Not if it's set up correctly. Go Fig runs under a dedicated WLM queue with a concurrency slot cap you control, so analytical reads are bounded. For Redshift Serverless, query capacity scales independently. For very large fact-table syncs, Go Fig uses UNLOAD to Parquet in S3 rather than repeatedly scanning the cluster, which is the same pattern AWS recommends for BI extracts.

Does Go Fig support Redshift Spectrum for data sitting in S3?

Yes. Spectrum external schemas and external tables are enumerated the same way as local tables. Go Fig reads through the Spectrum layer by default, or you can ask Go Fig to read the underlying S3 objects directly via the Amazon S3 connector if you want to bypass Spectrum compute charges on large scans.

How does Go Fig handle the SUPER type and semi-structured data?
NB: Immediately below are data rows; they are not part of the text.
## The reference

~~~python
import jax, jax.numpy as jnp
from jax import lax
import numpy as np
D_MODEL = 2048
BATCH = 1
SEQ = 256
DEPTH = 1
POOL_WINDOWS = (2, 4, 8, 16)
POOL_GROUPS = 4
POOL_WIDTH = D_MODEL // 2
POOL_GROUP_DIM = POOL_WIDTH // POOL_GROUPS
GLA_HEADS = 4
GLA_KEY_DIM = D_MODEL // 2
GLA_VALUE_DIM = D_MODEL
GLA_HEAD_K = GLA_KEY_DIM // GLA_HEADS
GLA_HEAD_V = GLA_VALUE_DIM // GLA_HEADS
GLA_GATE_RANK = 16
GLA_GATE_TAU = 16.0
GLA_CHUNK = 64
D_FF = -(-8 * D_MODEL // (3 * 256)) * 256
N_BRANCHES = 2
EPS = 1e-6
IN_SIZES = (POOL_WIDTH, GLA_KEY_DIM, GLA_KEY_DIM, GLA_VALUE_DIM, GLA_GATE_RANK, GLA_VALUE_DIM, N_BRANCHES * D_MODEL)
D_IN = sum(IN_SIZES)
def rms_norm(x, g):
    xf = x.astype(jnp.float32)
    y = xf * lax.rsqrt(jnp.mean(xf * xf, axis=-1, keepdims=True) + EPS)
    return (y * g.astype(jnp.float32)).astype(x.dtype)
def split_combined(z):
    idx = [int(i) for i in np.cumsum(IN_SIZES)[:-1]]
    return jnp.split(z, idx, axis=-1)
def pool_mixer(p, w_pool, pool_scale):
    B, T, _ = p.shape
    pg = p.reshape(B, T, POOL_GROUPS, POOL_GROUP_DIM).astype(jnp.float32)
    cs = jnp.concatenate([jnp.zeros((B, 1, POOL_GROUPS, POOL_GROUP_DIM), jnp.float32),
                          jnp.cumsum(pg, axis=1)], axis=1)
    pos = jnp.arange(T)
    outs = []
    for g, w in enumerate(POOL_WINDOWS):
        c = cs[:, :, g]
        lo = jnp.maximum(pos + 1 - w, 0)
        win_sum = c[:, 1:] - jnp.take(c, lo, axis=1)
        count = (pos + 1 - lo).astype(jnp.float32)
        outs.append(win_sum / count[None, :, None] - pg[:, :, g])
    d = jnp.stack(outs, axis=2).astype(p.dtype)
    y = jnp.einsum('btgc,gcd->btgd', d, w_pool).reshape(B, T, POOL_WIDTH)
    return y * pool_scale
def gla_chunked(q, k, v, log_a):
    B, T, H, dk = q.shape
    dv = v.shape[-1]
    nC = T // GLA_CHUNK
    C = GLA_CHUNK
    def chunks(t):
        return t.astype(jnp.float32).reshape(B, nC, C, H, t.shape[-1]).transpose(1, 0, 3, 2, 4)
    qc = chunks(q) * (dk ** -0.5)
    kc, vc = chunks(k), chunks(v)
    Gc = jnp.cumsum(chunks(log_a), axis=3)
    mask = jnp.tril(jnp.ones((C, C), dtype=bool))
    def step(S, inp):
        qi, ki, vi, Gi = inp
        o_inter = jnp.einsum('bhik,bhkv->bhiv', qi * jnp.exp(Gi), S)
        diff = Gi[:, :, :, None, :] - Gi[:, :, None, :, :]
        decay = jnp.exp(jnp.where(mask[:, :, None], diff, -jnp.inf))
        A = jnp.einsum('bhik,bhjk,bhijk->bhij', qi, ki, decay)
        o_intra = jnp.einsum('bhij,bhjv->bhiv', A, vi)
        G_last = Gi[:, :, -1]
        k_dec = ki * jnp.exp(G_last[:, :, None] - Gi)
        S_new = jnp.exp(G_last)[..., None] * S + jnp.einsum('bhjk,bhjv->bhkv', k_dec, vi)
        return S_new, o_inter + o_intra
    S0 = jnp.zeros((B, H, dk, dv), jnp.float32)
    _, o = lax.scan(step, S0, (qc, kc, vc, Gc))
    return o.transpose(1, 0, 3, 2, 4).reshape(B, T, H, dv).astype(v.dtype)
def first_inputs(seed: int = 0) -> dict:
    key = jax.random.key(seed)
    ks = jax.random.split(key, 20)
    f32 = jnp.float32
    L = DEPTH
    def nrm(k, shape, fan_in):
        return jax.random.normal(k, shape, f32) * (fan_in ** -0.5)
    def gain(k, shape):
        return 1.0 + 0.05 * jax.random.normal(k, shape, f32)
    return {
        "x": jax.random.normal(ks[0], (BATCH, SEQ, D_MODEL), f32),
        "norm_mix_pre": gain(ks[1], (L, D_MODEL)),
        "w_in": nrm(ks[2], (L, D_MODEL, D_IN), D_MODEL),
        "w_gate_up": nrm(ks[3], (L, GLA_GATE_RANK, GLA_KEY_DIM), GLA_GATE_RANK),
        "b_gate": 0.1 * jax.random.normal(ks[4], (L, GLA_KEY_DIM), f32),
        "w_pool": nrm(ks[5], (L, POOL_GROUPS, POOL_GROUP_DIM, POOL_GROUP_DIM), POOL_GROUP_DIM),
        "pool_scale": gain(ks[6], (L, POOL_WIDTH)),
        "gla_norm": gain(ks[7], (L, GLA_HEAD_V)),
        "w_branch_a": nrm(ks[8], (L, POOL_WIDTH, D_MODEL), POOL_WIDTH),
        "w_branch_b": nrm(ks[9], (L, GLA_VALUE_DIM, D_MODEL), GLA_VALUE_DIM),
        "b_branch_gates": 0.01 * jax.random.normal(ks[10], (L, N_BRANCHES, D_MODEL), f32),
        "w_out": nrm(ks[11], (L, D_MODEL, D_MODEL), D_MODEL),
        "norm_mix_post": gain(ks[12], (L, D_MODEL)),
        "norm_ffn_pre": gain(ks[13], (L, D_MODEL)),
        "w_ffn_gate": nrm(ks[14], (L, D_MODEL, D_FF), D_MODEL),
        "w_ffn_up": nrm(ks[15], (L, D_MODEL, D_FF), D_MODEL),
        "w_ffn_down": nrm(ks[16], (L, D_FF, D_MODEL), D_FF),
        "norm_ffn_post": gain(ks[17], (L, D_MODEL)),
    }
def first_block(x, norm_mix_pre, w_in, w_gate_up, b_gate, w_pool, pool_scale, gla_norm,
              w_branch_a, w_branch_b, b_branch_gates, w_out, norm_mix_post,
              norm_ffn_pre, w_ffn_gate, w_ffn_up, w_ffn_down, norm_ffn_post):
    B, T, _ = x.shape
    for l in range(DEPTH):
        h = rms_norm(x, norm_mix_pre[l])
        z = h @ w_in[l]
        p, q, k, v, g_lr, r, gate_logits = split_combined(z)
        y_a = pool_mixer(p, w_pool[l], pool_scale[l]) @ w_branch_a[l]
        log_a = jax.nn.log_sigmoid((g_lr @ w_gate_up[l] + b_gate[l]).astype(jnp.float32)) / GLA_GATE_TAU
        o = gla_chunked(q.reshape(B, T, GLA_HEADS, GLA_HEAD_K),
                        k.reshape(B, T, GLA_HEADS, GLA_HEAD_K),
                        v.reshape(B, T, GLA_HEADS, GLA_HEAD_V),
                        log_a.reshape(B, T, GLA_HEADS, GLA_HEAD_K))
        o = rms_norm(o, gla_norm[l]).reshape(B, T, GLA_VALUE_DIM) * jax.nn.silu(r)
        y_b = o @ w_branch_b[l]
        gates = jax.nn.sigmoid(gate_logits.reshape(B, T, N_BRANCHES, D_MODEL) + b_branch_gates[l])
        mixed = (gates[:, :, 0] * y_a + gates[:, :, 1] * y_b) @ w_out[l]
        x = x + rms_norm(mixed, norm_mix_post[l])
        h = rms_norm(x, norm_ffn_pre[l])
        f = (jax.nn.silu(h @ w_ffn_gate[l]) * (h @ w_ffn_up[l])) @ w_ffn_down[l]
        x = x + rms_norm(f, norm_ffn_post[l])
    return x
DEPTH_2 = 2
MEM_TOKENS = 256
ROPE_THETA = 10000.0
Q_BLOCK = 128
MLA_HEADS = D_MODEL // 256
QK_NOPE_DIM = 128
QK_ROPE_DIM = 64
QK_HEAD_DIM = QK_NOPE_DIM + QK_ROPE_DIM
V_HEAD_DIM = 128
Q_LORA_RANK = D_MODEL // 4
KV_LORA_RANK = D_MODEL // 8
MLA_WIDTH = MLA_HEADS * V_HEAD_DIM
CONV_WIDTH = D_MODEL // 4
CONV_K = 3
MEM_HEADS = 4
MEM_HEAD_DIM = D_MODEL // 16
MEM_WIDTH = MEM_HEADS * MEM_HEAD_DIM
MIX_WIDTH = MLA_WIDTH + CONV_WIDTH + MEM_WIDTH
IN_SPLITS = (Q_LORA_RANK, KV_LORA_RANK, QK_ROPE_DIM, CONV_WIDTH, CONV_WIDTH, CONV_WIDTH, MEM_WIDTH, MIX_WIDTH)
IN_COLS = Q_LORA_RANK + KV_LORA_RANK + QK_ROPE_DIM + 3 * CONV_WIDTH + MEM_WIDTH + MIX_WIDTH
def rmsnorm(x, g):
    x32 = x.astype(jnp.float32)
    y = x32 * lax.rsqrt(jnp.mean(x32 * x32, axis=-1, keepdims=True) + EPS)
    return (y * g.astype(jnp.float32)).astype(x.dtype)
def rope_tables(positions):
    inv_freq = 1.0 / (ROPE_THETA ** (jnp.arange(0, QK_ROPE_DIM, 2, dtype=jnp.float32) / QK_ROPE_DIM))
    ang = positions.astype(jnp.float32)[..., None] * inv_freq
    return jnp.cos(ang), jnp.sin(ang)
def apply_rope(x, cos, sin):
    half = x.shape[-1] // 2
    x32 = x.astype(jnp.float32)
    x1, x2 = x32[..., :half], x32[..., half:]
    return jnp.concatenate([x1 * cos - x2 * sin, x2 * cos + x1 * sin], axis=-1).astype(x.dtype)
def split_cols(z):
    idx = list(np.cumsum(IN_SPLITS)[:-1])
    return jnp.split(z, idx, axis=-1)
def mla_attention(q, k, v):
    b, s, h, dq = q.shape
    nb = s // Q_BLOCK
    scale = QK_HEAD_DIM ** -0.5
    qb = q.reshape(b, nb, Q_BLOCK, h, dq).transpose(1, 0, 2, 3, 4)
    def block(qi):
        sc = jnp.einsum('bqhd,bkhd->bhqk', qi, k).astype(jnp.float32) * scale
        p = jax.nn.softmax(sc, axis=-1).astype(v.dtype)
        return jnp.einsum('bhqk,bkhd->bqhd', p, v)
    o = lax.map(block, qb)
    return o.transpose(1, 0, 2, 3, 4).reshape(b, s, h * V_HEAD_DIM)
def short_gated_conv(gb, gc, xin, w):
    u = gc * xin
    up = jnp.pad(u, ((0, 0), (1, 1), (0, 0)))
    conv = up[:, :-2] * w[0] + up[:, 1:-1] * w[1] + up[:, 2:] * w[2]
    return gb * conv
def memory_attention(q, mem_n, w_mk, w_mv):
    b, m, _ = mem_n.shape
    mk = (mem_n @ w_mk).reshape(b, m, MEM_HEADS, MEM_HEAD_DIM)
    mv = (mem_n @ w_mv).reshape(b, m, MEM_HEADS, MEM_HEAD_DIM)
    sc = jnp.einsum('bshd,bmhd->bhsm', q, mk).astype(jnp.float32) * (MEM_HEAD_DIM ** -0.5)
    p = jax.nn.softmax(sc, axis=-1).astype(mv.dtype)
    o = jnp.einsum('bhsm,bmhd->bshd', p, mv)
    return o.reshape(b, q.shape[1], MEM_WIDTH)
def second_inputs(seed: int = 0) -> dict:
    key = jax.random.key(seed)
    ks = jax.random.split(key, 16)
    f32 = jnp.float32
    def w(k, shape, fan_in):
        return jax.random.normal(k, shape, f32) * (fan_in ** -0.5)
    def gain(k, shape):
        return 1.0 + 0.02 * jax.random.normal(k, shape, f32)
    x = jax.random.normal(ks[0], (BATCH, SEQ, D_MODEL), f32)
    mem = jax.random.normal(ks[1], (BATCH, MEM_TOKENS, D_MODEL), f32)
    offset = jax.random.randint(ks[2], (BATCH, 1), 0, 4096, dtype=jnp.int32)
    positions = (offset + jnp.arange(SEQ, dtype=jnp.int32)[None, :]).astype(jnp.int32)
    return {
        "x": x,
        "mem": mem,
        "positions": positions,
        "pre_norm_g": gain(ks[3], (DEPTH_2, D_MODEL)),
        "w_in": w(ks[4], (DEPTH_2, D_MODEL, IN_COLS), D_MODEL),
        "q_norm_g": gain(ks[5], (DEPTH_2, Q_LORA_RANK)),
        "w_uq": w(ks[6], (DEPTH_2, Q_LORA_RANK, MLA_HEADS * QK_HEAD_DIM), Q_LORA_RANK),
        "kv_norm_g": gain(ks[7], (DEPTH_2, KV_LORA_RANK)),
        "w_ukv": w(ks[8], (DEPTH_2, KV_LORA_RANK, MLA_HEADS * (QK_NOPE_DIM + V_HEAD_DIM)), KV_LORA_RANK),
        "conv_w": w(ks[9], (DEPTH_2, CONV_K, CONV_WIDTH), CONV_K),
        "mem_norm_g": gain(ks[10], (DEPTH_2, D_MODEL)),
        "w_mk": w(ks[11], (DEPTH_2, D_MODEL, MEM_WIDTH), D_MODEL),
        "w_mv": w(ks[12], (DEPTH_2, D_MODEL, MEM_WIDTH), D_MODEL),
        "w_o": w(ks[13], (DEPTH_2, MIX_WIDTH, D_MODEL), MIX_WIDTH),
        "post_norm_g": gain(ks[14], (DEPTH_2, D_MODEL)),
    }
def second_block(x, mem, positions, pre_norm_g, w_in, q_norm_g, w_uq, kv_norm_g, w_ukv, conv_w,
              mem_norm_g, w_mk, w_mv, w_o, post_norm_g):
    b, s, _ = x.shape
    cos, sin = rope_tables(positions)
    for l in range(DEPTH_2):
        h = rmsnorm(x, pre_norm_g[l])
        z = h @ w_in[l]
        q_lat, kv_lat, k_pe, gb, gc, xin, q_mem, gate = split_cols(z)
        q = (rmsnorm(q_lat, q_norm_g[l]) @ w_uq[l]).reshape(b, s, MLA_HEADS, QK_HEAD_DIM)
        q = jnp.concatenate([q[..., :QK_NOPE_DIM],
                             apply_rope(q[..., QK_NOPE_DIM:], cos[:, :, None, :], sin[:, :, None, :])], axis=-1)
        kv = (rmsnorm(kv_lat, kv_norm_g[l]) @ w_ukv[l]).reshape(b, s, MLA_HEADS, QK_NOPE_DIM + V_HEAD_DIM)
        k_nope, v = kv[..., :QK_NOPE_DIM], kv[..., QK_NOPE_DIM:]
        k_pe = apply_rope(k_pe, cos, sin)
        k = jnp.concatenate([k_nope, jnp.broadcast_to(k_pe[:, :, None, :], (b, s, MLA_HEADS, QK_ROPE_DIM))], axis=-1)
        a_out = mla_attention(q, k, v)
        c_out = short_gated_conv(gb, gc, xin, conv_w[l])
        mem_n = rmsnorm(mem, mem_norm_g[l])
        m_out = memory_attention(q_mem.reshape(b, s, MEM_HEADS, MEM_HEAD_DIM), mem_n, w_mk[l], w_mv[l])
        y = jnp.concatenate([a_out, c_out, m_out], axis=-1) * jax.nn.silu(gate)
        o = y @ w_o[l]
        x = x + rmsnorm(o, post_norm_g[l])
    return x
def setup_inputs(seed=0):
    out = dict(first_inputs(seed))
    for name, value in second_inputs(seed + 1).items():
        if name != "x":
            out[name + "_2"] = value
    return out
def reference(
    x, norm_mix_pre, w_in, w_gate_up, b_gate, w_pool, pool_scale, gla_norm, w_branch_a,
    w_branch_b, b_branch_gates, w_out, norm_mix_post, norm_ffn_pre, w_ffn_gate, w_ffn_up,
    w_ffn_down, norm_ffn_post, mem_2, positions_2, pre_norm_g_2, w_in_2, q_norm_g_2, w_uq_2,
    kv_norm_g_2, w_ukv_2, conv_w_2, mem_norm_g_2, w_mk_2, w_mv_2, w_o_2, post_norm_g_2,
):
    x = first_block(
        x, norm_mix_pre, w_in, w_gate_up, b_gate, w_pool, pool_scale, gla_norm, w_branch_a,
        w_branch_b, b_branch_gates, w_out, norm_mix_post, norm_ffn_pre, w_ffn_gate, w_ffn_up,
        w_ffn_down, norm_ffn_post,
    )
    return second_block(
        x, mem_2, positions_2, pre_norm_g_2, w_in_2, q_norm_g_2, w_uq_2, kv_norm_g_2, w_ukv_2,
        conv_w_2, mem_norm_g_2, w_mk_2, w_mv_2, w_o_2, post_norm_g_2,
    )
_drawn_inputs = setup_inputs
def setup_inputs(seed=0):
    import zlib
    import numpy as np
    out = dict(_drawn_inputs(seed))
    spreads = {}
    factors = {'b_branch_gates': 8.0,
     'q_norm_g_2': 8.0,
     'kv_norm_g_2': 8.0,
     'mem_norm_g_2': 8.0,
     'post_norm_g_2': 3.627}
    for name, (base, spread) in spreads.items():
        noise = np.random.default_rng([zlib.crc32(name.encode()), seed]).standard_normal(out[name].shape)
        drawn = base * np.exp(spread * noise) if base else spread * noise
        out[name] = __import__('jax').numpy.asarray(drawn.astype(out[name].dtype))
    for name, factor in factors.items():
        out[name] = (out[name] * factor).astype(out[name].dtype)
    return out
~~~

SUPER columns are pulled as JSON and Go Fig can either keep them as JSON for downstream parsing or unnest specific paths into first-class columns. PartiQL path expressions you've encoded in views are preserved. Nested arrays can be flattened into separate rows where that maps more cleanly onto a finance question.

Can I connect to a private Redshift cluster without exposing it to the internet?

Yes. PrivateLink from your Redshift VPC to Go Fig is the recommended production pattern and keeps all traffic on the AWS backbone. VPC peering and Transit Gateway are also supported. If none of those are available, Go Fig's published egress IPs can be allowlisted in the cluster security group with SSL required.

What about RA3 vs Serverless, and do workload settings matter?

Both are fully supported. On RA3 with managed storage, Go Fig benefits from the decoupled storage model since reads don't compete with ETL compute. On Serverless, base RPU sizing and max capacity directly affect cost for large extracts, so we recommend UNLOAD-based extracts for fact tables and query-based reads for smaller dimension and mart tables.